International Homebrew Project - The Brewing

It's half past six on a Saturday morning and I have beer on my mind. No, I am not standing outside Masarykovo nádra?í having a breakfast pint to wash away the aftertaste of Fernet. I am in fact standing in my Charlottesville kitchen preparing for the 2011 International Homebrew Project brewday. In a small pan raw cane sugar is boiling away, with a dose of citric acid, to become invert syrup number 3.

The grains have been measured out as I ready myself for my first ever mash. Generally speaking I get most of my fermentables from light dry malt extract, adding colour and flavour with specialty grains, but today I want to start taking steps toward all grain brewing. Just a quick aside, I agree with the chap in Brew Your Own magazine who said that the reason people brew better beer when they go to all grain is less because of being all grain and more because of the added investment in better equipment.

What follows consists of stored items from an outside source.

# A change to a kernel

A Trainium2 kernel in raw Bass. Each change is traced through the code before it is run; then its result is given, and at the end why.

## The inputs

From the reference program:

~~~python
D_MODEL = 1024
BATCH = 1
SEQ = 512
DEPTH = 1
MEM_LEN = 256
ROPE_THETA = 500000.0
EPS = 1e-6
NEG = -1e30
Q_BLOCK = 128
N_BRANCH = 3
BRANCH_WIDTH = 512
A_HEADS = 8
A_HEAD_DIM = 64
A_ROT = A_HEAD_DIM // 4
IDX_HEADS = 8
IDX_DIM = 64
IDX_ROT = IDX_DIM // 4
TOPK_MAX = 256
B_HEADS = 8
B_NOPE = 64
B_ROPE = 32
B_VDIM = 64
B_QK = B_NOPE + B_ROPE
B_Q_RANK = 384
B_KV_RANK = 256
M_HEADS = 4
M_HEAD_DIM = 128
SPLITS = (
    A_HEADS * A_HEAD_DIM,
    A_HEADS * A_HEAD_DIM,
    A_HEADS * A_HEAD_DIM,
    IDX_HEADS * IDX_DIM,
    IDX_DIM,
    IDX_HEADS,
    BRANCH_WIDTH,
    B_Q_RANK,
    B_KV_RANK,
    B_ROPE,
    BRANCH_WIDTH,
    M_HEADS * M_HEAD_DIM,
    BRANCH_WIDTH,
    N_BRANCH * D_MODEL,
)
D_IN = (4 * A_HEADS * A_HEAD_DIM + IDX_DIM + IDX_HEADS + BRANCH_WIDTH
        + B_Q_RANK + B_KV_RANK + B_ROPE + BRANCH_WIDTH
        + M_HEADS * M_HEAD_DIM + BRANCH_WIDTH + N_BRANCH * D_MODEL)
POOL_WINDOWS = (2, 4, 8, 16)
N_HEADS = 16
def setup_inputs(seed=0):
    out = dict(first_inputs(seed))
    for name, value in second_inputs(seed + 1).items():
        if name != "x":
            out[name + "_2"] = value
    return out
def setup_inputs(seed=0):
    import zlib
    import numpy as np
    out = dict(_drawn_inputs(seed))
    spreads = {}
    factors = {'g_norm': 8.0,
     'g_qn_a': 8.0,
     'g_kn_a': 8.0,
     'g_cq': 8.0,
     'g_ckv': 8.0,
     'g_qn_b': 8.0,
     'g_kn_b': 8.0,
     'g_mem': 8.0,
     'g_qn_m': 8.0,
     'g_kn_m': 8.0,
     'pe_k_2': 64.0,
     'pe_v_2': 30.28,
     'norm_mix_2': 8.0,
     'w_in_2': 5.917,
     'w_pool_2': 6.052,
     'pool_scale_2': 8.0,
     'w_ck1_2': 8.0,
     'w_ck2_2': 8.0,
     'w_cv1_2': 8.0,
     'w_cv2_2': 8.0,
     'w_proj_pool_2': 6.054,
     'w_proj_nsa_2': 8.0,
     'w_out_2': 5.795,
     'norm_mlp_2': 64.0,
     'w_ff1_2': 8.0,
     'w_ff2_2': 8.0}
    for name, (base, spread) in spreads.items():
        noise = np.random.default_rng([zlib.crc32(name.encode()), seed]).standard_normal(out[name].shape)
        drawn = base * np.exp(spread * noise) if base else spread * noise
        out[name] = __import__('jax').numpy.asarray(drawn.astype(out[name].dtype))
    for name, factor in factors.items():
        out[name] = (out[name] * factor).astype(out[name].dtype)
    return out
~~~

In the mash is half a pound of Maris Otter, plus the necessary amber, brown and caramel malts, and of course the roasted barley. My mash tun is a steel can which was once chock full of coffee. A total of 2lbs of grain sit in a nylon bag as the necessary liquor is added. To keep the mash heat in, I put a sheet of foil over the top and popped the plastic lid over that. The can was then wrapped in Mrs Velkyal's Harrods oven gloves, and then put inside an insulated picnic hamper. Sure it's not elegant, but it got 76% efficiency, so I was happy.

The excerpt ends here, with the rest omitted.